Take from the material every line containing the string "parked" and copy it.

_ _ _

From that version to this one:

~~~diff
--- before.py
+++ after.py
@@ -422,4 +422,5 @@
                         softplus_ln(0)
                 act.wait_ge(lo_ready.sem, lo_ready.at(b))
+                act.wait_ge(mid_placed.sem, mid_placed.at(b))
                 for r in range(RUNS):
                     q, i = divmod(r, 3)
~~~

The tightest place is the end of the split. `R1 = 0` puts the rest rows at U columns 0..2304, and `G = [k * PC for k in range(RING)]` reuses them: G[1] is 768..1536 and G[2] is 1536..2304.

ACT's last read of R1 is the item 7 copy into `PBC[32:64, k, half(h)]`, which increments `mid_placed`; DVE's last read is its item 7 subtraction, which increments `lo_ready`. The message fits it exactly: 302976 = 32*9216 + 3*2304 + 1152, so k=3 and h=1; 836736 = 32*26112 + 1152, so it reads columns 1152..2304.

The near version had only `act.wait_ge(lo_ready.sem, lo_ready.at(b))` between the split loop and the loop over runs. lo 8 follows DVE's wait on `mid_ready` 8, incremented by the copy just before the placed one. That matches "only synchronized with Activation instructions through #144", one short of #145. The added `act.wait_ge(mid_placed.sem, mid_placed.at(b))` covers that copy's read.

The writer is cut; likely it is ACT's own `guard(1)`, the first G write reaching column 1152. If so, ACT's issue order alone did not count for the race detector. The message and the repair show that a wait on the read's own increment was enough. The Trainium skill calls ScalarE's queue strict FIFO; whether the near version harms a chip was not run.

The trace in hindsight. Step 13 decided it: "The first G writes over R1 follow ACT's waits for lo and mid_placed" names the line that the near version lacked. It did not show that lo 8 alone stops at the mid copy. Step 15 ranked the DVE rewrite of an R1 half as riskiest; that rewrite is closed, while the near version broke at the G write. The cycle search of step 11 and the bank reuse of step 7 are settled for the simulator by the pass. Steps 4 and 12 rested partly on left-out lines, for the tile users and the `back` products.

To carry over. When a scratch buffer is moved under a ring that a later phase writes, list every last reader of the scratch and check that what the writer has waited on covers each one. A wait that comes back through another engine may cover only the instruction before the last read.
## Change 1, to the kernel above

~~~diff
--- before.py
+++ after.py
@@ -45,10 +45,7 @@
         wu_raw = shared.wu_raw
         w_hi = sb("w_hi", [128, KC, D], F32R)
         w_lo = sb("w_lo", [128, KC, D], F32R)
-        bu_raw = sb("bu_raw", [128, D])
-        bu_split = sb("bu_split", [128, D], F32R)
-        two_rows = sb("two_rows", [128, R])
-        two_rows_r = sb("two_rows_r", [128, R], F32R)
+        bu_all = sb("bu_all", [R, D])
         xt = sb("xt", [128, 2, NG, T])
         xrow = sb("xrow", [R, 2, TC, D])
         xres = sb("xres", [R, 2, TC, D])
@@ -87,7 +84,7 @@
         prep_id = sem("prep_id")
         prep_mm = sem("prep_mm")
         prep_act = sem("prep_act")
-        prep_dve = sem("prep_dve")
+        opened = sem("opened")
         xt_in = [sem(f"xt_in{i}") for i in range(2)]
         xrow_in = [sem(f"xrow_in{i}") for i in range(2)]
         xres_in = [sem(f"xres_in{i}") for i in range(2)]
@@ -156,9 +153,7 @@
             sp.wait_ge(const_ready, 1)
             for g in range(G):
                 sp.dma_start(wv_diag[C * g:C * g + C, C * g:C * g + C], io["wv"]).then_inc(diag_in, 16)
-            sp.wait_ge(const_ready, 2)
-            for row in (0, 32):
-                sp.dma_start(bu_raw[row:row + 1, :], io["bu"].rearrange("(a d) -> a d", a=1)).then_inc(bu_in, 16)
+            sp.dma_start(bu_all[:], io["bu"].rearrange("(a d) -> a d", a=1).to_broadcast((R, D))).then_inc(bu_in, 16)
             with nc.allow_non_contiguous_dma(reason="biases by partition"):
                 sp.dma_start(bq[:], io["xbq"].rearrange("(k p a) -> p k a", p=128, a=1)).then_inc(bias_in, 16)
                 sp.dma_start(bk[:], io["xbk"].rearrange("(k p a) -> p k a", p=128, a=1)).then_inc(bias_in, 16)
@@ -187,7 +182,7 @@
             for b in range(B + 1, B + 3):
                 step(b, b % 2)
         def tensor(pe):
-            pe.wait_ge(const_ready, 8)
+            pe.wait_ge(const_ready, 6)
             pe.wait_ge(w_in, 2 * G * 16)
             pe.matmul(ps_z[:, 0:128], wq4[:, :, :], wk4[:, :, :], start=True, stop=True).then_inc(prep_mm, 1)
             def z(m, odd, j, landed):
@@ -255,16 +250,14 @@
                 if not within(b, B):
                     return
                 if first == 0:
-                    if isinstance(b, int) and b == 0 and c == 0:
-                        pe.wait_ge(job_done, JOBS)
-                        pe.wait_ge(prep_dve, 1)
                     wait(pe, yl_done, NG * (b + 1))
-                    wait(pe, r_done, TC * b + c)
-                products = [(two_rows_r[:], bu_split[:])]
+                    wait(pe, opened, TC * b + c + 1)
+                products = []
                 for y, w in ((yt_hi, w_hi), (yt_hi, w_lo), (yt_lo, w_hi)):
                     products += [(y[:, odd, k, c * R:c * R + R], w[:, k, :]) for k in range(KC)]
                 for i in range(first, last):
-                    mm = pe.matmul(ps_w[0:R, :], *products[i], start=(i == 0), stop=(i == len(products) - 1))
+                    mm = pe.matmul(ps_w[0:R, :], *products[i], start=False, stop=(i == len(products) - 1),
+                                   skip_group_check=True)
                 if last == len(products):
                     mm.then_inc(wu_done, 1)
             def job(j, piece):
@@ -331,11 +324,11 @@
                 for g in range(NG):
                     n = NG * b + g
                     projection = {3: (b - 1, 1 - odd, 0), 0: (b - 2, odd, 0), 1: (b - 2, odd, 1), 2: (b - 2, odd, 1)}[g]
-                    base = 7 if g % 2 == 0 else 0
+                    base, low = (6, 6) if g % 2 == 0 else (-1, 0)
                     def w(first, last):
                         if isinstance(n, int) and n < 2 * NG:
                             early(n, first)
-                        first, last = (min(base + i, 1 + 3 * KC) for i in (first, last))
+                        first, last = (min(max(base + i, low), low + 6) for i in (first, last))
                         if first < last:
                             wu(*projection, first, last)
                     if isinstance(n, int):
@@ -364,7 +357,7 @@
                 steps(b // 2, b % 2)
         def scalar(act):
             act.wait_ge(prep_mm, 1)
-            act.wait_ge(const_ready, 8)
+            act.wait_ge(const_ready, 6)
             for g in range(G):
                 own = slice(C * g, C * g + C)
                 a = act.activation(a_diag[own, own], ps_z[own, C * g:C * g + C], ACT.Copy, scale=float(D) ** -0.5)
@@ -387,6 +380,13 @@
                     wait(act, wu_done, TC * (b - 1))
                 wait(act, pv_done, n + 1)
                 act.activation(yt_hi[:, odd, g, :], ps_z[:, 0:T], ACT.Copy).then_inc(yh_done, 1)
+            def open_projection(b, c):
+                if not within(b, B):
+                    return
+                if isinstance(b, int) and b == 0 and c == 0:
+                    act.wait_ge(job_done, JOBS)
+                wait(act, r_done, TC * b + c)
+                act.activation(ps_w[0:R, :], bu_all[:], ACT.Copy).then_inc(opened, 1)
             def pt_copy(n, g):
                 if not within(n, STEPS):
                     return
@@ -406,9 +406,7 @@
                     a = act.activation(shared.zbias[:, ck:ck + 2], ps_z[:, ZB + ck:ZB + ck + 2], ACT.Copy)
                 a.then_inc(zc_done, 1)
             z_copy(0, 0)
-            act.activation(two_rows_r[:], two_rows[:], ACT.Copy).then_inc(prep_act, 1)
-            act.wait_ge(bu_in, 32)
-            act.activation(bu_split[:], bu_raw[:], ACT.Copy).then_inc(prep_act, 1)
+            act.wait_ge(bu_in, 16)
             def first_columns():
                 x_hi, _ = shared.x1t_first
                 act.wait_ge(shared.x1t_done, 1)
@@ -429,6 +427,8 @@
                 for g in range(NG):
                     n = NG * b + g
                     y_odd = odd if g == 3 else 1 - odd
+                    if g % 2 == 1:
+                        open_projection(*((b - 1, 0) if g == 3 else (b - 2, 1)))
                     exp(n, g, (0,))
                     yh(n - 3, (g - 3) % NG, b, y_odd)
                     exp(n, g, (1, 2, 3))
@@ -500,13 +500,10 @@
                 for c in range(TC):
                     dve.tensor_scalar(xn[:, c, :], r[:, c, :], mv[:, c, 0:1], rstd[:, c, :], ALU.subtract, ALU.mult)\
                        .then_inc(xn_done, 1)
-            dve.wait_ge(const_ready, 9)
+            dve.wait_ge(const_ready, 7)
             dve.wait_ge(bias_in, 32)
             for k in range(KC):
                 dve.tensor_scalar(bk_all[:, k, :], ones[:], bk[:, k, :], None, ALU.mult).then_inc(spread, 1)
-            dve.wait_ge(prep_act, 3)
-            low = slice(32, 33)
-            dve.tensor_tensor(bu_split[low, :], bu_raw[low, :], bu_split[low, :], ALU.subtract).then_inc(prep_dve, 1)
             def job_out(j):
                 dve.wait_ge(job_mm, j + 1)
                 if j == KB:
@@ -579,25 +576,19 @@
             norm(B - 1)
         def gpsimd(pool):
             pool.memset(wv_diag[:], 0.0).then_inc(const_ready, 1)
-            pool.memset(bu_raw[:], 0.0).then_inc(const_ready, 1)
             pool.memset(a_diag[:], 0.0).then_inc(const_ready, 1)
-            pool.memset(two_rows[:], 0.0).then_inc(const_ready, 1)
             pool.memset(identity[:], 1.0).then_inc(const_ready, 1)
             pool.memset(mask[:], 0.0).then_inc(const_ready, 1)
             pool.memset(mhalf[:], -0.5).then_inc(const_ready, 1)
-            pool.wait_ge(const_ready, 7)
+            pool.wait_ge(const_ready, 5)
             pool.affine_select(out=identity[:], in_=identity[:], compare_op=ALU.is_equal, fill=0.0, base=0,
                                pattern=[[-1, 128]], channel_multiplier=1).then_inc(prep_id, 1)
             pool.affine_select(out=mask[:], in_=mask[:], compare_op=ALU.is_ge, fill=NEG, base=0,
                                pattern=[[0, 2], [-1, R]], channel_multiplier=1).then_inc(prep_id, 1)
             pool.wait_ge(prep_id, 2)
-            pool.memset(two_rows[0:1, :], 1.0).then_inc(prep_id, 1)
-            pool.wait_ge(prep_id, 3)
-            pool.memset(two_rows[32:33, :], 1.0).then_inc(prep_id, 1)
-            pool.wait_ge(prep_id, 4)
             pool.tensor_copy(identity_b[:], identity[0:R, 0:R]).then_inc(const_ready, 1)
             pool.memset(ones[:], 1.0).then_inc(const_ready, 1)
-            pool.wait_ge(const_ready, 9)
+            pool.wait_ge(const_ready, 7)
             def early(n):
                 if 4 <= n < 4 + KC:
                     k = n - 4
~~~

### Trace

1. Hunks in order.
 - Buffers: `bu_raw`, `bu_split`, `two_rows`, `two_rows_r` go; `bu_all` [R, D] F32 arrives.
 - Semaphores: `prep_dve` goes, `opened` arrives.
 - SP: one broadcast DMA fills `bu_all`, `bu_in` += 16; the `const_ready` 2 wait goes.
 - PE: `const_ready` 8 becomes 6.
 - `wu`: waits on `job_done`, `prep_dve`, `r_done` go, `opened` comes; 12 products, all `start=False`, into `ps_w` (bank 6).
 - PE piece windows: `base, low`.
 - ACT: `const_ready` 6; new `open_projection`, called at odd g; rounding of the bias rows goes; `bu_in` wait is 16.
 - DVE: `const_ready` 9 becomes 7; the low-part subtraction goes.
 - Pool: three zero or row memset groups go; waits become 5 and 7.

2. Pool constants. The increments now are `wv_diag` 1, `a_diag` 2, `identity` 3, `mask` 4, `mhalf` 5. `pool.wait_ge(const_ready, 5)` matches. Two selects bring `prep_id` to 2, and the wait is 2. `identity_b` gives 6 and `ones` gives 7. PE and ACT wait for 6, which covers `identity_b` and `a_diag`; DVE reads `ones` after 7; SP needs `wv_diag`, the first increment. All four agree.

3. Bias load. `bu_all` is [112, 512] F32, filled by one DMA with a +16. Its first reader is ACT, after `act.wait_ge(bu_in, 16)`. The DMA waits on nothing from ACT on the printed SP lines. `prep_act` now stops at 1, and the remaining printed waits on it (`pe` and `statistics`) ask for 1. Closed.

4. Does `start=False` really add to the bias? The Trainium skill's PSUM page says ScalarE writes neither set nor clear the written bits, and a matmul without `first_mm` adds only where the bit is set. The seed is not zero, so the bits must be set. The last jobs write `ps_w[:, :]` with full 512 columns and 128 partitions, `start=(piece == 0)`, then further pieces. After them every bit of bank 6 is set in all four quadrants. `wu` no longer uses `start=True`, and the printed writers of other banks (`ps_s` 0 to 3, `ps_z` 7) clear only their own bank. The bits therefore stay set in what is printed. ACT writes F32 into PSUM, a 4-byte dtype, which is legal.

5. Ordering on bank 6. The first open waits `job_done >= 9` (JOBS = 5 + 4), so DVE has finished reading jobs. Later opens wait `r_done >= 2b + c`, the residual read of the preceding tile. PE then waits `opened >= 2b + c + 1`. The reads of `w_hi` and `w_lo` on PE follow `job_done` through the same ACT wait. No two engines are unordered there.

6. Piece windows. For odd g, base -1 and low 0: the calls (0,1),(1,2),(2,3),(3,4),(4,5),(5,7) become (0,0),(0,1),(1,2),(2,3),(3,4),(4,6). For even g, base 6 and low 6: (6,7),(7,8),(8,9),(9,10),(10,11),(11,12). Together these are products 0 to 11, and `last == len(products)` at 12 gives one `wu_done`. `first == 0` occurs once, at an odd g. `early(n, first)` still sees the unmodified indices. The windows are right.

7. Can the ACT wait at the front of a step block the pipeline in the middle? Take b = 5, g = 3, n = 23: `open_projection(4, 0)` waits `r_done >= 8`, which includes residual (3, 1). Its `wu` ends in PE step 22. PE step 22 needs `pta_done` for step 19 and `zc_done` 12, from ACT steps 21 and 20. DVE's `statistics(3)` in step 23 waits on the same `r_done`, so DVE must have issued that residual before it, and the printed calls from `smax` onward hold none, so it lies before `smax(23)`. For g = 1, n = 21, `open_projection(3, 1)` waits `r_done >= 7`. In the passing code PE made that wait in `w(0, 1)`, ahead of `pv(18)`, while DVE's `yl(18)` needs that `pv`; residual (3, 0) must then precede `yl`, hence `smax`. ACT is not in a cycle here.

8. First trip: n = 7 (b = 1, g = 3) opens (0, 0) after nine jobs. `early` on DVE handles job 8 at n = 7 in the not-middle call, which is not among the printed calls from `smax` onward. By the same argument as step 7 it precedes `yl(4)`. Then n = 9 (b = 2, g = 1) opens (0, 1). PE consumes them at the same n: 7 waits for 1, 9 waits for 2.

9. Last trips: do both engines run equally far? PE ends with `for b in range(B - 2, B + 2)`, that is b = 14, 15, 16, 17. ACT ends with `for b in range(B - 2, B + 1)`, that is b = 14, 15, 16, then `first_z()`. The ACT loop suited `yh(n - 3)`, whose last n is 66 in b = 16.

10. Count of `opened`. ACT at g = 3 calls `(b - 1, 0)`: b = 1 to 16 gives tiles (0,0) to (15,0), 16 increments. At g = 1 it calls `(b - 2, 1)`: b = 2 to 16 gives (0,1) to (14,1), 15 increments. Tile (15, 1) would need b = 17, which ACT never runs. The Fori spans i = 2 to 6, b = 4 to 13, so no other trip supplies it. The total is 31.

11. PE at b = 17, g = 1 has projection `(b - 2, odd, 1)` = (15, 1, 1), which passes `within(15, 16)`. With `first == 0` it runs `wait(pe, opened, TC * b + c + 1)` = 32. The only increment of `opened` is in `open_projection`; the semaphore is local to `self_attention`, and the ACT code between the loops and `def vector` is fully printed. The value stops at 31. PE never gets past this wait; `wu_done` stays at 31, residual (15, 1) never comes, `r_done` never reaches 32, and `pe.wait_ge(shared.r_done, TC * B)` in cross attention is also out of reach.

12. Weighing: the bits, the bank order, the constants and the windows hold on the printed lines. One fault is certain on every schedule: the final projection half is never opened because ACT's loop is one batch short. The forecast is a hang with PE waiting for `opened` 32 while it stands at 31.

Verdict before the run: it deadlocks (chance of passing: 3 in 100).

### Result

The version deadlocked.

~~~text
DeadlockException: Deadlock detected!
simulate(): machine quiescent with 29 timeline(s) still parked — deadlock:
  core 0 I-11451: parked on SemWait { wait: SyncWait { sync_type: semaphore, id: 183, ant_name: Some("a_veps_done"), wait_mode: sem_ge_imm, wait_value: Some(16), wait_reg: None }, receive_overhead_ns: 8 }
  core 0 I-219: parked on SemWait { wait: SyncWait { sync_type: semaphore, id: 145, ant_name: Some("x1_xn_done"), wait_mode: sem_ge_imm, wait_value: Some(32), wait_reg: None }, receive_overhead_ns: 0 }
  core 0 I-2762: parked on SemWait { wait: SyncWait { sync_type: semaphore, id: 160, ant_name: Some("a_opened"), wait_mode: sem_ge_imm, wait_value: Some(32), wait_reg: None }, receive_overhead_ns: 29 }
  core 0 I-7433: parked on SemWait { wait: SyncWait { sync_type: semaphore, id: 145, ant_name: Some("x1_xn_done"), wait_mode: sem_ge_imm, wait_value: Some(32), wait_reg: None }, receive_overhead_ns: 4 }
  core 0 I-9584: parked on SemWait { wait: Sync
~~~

_ _ _

### Answer to the exercise
simulate(): machine quiescent with 29 timeline(s) still parked — deadlock:
  core 0 I-11451: parked on SemWait { wait: SyncWait { sync_type: semaphore, id: 183, ant_name: Some("a_veps_done"), wait_mode: sem_ge_imm, wait_value: Some(16), wait_reg: None }, receive_overhead_ns: 8 }
  core 0 I-219: parked on SemWait { wait: SyncWait { sync_type: semaphore, id: 145, ant_name: Some("x1_xn_done"), wait_mode: sem_ge_imm, wait_value: Some(32), wait_reg: None }, receive_overhead_ns: 0 }
  core 0 I-2762: parked on SemWait { wait: SyncWait { sync_type: semaphore, id: 160, ant_name: Some("a_opened"), wait_mode: sem_ge_imm, wait_value: Some(32), wait_reg: None }, receive_overhead_ns: 29 }
  core 0 I-7433: parked on SemWait { wait: SyncWait { sync_type: semaphore, id: 145, ant_name: Some("x1_xn_done"), wait_mode: sem_ge_imm, wait_value: Some(32), wait_reg: None }, receive_overhead_ns: 4 }
  core 0 I-9584: parked on SemWait { wait: Sync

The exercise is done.